Dopo il volume dello scorso anno dedicato ai Led Zeppelin, Il castello traduce in italiano, grazie a Riccardo Vianello, un altro bel saggio di Martin Popoff, critico canadese solitamente dedito al metal, che sceglie una formula vincente per evitare di scrivere il solito libro sugli album dei Pink Floyd, stavolta oggetto della sua indagine. E cioè, per ogni album preso in esame, Popoff convoca illustri esperti, che discutono fra loro rispondendo alle sue sollecitazioni. La formula talk show messo per iscritto funziona bene, anche perché, oltre ad alcuni addetti ai lavori meno noti al grande pubblico, musicisti di primo piano, che arricchiscono l’analisi con punti di vista inconsueti. Così Dennis Dunaway, bassista degli Alice Cooper dal 1962 al 1975, arricchisce la disamina di THE PIPER AT THE GATES OF DAWN e A SAUCERFUL OF SECRETS con vere chicche. Nel tour del 1968, gli Alice Cooper ospitarono infatti nella loro casa di Santa Monica i Floyd e Dunaway toccò con mano l’alienazione da LSD di Barrett, dallo sguardo fisso, come ipnotizzato, in cucina, totalmente estraniato da tutti.
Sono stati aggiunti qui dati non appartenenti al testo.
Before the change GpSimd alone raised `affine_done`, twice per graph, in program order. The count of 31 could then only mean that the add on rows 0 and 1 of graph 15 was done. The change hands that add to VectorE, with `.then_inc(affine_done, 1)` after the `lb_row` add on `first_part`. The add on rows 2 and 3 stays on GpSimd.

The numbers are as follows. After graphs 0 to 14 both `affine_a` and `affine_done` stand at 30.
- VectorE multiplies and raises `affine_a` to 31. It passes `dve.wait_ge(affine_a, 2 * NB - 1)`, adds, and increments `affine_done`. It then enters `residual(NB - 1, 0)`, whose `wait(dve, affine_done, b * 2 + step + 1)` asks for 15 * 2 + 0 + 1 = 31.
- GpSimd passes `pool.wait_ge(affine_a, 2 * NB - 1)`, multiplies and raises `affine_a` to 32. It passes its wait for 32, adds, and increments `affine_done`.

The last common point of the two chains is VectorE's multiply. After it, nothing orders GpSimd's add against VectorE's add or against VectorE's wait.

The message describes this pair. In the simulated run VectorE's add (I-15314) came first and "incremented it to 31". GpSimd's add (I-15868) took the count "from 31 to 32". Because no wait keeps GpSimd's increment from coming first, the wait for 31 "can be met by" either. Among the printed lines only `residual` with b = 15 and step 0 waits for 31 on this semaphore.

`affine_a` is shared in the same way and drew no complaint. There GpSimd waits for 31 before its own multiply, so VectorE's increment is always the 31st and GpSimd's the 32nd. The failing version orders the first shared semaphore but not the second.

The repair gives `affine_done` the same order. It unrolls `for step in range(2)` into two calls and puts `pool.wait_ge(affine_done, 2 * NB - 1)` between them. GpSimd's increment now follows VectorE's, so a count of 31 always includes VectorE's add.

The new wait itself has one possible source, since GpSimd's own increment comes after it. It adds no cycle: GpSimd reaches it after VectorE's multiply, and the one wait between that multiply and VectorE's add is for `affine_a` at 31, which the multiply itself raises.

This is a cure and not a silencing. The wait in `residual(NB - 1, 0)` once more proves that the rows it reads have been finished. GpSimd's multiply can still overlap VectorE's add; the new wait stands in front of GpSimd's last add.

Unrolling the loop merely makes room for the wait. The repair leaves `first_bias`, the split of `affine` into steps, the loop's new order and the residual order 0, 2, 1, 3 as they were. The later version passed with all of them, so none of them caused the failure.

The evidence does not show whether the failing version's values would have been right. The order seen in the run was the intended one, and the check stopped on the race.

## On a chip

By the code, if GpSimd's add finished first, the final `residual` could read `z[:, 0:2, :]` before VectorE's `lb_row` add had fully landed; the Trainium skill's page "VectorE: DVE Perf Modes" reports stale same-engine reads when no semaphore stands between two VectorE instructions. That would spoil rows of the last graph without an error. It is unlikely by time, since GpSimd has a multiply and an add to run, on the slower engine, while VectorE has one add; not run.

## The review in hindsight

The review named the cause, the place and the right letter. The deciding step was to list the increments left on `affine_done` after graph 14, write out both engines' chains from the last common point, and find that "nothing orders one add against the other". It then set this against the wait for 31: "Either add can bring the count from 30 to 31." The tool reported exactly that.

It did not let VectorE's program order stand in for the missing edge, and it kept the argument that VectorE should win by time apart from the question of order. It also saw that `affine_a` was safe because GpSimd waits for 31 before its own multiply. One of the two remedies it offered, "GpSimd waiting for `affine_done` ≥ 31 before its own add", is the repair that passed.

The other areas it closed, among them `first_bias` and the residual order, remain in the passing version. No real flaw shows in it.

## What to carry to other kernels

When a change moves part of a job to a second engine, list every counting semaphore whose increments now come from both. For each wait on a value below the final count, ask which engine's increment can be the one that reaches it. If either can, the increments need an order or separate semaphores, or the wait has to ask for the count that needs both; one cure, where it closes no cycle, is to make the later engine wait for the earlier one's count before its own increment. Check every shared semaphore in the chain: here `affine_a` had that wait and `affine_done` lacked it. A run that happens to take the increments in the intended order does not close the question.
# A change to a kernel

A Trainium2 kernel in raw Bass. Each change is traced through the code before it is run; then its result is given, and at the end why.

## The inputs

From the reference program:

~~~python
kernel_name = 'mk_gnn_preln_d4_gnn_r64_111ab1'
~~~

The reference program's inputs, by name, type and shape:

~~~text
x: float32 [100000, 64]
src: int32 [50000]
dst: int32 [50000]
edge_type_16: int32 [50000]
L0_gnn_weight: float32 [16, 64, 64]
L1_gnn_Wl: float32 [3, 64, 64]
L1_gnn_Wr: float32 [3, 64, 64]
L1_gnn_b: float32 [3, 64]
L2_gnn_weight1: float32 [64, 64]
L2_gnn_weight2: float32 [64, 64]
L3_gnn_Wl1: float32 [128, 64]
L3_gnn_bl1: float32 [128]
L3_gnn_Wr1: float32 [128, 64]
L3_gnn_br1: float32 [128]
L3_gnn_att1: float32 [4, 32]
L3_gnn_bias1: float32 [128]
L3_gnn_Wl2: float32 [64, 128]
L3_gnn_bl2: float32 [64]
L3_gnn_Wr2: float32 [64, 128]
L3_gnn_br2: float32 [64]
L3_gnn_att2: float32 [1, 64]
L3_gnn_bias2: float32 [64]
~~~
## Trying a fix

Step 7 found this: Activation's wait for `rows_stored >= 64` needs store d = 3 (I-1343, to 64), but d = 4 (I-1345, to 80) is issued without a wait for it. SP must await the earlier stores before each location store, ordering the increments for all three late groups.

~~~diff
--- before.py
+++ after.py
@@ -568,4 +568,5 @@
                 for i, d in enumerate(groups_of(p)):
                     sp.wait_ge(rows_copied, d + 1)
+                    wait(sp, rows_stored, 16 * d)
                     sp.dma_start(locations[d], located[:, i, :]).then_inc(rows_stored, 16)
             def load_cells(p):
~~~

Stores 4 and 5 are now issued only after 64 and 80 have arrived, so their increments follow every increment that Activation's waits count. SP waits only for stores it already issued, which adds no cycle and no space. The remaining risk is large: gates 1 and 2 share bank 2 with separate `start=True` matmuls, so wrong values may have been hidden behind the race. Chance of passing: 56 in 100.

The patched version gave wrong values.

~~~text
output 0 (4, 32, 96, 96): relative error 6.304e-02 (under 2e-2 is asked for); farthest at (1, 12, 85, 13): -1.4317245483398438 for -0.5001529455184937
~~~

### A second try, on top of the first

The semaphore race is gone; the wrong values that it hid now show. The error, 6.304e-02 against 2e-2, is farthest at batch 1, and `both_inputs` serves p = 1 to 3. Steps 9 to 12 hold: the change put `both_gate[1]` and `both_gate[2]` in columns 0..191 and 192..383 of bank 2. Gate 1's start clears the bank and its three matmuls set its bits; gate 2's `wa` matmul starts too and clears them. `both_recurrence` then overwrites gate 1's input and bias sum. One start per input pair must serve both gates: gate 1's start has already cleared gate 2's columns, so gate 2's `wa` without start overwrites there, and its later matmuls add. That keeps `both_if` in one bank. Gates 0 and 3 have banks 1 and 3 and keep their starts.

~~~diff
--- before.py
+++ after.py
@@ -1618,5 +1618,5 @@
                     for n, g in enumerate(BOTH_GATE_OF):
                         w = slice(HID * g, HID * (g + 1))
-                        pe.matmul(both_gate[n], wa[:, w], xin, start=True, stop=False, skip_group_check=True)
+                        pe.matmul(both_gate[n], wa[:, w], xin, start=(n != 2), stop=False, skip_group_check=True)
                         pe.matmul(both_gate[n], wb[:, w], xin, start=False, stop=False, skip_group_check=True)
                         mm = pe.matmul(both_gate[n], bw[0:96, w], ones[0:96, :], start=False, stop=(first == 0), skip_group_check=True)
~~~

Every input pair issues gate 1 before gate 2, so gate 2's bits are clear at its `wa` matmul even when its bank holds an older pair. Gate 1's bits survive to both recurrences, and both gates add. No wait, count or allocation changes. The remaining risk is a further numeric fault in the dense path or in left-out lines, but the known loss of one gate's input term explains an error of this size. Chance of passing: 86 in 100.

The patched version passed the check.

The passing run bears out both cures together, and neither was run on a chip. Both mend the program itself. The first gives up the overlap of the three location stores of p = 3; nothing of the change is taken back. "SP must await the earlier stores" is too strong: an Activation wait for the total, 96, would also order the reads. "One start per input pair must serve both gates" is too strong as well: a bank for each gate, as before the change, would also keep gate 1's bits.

Ricorda la preoccupazione di tutti i Floyd, roadies compresi, per la salute mentale del fondatore; la diversità tra la cordiale chiusura inglese e l’estroversione americana; l’influenza di Astronomy domine su Levity Ball degli Alice (da PRETTIES FOR YOU, 1969); le consonanze tra Jugband Blues e lo stato mentale di Barrett. Steve Hackett, leggendario chitarrista dei Genesis, interviene a proposito di THE DARK SIDE OF THE MOON e THE WALL.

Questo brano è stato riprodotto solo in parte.